Each tab keeps the same list shape: path, name, description, tags, latest version, and last-updated metadata. That consistency lets the prompt, catalog browser, and execution views use the same identifiers.

Search and Filters

Catalog search is cross-field. A query can match:

  • resource path
  • display name
  • description text
  • tags

The kind tab narrows the result set without changing the search semantics. For example, kubernetes on the MCP tab finds MCP-backed runtime entries, while the same query on the Playbook tab finds Kubernetes lifecycle or runtime playbooks.

Version Collapse

By default, the catalog shows the latest version for each path. This is the safest view for day-to-day execution because a user normally wants the runnable current resource, not a historical row.
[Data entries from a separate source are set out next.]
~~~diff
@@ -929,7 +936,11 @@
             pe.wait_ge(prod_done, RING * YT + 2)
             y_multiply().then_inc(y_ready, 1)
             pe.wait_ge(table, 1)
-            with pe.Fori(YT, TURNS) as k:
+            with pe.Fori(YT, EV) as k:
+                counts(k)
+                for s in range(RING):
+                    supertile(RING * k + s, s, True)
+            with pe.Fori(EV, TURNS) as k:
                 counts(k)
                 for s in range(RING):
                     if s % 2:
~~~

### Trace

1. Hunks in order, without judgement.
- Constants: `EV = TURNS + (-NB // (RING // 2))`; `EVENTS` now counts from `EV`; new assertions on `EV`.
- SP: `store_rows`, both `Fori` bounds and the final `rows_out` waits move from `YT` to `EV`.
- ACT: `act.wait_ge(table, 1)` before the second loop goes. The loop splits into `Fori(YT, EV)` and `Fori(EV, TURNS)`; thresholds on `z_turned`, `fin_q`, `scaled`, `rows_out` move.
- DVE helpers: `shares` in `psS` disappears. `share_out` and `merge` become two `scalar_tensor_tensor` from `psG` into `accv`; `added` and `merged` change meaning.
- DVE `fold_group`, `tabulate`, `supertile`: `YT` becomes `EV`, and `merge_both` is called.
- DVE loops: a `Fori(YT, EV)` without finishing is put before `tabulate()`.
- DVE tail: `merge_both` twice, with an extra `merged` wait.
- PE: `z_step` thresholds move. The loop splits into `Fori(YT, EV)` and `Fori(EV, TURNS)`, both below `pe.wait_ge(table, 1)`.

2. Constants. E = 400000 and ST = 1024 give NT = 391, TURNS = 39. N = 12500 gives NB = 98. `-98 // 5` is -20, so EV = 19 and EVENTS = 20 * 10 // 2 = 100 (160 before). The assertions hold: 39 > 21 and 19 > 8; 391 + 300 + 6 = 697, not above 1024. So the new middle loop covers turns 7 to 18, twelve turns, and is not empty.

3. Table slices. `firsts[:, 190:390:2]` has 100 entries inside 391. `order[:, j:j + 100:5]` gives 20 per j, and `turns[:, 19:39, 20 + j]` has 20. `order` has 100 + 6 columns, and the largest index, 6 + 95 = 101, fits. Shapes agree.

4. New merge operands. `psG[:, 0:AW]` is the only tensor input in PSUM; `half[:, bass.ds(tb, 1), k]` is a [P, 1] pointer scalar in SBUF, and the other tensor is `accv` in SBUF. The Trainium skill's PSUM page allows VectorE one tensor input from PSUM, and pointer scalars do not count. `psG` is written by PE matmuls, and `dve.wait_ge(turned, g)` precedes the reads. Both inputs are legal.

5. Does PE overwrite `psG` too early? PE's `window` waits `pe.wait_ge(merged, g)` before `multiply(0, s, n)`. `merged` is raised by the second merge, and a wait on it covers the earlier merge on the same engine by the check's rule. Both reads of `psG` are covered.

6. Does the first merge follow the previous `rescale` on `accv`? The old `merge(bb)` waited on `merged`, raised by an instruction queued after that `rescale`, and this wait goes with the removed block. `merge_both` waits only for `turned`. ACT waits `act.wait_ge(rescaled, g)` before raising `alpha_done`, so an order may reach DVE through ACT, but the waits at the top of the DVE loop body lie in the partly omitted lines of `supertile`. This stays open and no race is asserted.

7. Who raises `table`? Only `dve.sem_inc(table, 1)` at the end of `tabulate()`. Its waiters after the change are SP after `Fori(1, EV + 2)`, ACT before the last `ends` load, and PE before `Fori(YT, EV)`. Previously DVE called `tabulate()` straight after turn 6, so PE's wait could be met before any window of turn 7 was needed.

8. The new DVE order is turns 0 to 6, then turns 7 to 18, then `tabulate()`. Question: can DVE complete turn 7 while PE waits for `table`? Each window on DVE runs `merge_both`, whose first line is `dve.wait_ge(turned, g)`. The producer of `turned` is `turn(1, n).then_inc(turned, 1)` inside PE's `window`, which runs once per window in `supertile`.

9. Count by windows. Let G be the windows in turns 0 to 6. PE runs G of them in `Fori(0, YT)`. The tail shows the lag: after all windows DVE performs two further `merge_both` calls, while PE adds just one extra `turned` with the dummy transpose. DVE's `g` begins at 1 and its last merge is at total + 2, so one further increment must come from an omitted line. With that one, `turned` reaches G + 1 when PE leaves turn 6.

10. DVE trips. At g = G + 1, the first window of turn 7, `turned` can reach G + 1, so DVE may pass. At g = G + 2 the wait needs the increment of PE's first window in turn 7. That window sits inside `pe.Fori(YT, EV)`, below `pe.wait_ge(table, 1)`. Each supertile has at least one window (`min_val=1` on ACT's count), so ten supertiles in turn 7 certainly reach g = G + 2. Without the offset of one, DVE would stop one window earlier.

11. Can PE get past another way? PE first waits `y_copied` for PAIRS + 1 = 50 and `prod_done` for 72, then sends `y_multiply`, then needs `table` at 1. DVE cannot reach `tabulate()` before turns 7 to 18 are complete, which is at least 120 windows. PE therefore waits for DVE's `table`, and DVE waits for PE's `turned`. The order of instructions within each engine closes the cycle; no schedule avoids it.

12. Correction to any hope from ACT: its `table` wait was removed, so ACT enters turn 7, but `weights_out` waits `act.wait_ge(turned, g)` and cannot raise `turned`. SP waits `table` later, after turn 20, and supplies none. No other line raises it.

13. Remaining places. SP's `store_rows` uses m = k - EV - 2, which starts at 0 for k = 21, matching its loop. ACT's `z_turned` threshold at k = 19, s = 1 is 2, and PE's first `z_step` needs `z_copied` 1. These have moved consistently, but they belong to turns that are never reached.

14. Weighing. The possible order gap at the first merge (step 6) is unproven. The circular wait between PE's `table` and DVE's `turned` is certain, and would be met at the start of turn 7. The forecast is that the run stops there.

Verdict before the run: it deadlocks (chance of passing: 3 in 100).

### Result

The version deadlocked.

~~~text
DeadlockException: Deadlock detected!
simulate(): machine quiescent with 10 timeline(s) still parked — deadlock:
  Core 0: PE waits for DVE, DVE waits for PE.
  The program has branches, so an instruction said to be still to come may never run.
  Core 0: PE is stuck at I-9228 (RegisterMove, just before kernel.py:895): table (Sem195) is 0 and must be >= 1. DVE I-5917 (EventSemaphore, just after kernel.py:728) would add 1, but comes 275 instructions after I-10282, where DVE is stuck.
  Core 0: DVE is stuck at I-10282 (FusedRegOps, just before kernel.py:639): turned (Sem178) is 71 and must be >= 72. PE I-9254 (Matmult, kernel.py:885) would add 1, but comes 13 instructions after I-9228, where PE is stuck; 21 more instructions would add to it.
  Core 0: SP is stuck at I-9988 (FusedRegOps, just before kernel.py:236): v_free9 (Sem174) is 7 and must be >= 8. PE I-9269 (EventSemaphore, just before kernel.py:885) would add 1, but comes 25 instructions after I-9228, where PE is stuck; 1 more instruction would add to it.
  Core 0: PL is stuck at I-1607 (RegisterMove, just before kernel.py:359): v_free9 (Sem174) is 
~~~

When a user needs the full audit trail, the detail view exposes the version history for that path. Older versions remain addressable by version pin, but the main browser stays compact.

Catalog paths behave like breadcrumbs. A path such as:

automation/agents/troubleshoot/diagnose_execution

can be read as:

automation > agents > troubleshoot > diagnose_execution

Those segments give the GUI natural navigation anchors and give the prompt a stable token to work with. A user can browse to a resource in the catalog, then switch back to the prompt and run or inspect that same path.

Gateway Routing

The GUI should treat the gateway as the browser-facing API boundary. Authenticated browser traffic goes through gateway routes, and the gateway proxies NoETL requests to the server behind the cluster boundary. That keeps Auth0 session validation, NATS K/V session cache checks, request IDs, and NoETL execution calls on one consistent path.

For custom frontends, see Build Custom UI with Gateway.

How This Pairs With Widget Output

Catalog navigation helps the user find the thing to run. Widget output helps the user read the result once it runs.

The two surfaces meet in the terminal-style prompt:

  1. The user discovers or runs a catalog resource.
  2. The execution writes normal text and structured events.
  3. A step can attach render: { type, args } to its result.
  4. The prompt renders that widget below the textual report.

The widget contract is documented in Embedding widgets in playbook output.

Future Direction

The next natural step is tighter prompt integration:

  • clicking a catalog row can insert its path into the prompt buffer
  • search results can expose contextual actions such as run, open, or report
  • execution rows can link back to the catalog resource and version that produced them

The goal is a catalog that feels like an autocomplete source for the prompt, not a separate application silo.